I am so at home in Dublin, more than any other city, that I feel it has always been familiar to me. It took me years to see through its soft charm to its bitter prickly kernel - which I quite like too.

German tourist saves boy from certain death

 

The story below is recounted by Moritz Hartmann, a radical democrat born to German-speaking Jewish parents in the Czech village of Trhové Dušniky (Duschnik). Hartmann visited Dublin in 1850. He was on the run from both the German and Austro-Hungarian police following his involvement in the revolutions of 1848 in central Europe. Hartmann has featured in our Dublin Stories blog before ( http://www.drb.ie/dublin-stories/dublin-stories/2013/08/11/amor-and-psyche) when we republished his striking account of the lives people lived in Dublin of the time and their unyielding humanity in the face of grinding poverty. In this extract Hartmann visits a more salubrious part of the city – Dalkey. He is struck by the great beauty of the area and becomes something of a local hero after he rescues a young boy from the waves. This account begins just as he has heard the voices of women aboard a boat singing the ballad “Robert a Roon”. Once again this extract is taken from Eoin Bourke’s invaluable Poor Green Erin.

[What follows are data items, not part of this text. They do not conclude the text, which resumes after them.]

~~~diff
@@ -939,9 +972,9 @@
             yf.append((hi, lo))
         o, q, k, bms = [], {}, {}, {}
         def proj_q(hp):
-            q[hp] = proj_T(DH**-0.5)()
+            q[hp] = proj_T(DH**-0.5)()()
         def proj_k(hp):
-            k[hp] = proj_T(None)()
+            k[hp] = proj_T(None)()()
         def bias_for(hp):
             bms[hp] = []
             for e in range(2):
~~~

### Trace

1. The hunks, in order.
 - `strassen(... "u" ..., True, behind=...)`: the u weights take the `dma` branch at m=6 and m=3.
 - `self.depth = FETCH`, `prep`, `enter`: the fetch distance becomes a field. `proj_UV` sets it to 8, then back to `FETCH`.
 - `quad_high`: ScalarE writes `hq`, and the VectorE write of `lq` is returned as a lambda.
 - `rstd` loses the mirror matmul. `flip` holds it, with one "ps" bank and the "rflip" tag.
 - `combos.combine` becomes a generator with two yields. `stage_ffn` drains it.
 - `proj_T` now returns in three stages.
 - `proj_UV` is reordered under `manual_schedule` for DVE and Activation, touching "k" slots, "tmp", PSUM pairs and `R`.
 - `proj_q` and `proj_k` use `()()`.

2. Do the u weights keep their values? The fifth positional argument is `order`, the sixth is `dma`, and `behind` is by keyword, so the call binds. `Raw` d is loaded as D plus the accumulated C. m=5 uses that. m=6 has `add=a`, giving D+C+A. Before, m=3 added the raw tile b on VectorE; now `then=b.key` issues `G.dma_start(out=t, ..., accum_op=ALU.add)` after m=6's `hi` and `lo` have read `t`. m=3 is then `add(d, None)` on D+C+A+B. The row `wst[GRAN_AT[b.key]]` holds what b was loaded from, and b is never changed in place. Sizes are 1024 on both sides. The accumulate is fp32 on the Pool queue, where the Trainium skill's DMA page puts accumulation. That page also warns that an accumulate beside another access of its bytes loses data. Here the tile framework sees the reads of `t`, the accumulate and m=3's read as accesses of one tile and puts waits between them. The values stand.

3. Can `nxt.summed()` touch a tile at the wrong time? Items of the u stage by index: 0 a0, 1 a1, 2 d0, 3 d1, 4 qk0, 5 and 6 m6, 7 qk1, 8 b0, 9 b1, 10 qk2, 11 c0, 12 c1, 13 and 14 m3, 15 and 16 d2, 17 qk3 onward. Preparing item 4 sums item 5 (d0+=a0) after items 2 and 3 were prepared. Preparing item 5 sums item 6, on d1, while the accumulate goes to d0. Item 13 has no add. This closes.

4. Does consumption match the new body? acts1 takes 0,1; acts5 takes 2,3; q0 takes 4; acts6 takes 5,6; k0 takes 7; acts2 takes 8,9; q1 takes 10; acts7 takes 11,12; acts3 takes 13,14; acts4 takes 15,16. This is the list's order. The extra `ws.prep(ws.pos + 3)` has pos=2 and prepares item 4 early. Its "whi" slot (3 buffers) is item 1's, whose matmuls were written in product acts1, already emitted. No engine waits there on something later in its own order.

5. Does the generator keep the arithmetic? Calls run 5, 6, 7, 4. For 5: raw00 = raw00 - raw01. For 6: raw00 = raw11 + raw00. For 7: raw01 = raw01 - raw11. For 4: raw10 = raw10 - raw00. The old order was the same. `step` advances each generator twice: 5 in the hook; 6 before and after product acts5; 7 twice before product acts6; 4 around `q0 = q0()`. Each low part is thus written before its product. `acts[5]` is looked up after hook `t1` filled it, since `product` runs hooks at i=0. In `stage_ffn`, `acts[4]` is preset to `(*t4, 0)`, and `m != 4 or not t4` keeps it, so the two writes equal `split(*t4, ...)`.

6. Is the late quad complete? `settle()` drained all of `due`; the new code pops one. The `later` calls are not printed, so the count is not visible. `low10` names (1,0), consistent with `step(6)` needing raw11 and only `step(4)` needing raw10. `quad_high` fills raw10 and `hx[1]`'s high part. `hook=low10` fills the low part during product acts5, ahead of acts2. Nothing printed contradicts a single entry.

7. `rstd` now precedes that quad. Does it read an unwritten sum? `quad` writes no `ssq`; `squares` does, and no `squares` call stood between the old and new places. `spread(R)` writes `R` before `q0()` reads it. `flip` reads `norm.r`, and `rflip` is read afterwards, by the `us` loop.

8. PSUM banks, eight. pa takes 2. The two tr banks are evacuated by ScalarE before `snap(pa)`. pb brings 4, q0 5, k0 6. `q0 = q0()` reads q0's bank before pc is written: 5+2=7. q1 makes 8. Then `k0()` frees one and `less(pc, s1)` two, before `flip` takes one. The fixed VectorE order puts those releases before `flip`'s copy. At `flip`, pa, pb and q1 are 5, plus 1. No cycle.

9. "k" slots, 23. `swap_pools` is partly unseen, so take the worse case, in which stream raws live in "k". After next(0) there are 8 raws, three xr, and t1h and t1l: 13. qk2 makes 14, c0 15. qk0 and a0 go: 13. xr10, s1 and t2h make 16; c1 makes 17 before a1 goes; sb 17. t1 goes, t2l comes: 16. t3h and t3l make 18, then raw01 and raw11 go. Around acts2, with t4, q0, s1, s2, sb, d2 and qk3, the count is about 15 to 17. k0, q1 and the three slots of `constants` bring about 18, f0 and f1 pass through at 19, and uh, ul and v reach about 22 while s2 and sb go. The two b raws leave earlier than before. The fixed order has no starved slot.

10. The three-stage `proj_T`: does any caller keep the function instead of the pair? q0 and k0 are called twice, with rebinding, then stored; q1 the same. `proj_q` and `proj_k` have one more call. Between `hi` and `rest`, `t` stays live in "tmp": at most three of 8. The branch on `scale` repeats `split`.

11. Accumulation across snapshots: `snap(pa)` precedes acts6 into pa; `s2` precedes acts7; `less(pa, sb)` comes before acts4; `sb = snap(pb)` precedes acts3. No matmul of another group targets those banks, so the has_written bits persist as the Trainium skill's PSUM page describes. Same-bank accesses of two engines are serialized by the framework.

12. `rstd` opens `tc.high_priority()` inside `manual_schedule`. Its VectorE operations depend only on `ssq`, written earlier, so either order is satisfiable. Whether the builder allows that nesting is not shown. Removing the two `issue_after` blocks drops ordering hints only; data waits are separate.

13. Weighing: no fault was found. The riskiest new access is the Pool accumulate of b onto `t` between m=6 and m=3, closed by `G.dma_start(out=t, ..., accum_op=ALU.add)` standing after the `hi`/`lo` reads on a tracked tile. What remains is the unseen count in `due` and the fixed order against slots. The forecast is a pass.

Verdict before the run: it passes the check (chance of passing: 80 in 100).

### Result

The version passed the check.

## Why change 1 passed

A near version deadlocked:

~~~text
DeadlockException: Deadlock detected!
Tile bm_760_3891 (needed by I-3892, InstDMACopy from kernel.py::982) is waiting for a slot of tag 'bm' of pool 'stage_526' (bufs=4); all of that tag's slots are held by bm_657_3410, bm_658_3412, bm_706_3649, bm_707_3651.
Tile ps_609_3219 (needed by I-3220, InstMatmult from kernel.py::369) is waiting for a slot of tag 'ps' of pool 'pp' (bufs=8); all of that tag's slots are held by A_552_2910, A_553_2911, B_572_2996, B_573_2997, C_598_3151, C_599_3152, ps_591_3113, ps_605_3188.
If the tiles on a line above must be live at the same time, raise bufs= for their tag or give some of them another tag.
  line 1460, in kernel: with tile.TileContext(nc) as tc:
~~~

The sombre melody of this song belongs originally to an old Irish ballad “Eileen a Roon”, whose celebrated hero, an ancestor of Lord [Robert] Molesworth, lived in Holby Park, Co. Wicklow. [Georg Friedrich] Handel declared that he would rather be the composer of this melody than of any other modern composition. According to [James] Hardiman [in his Irish Minstrelsy], the refrain “a Roon” means “my heart’s secret treasure”.
Inwardly moved by the sight of all this beauty and the flow of the song coming like a dirge from below, I stood up and went out into the garden. […] The friends followed me, and while the two guests joined me and were also moved by seeing the infinite beauty of the surroundings, the host walked through the garden and sought out the loveliest flowers. He tied them into a bunch and offered them to me as a gracious gift. His little son did the same. That was so Irish and thoughtful, so worthy of a people that possesses so many gentle melodies and fairy-tales.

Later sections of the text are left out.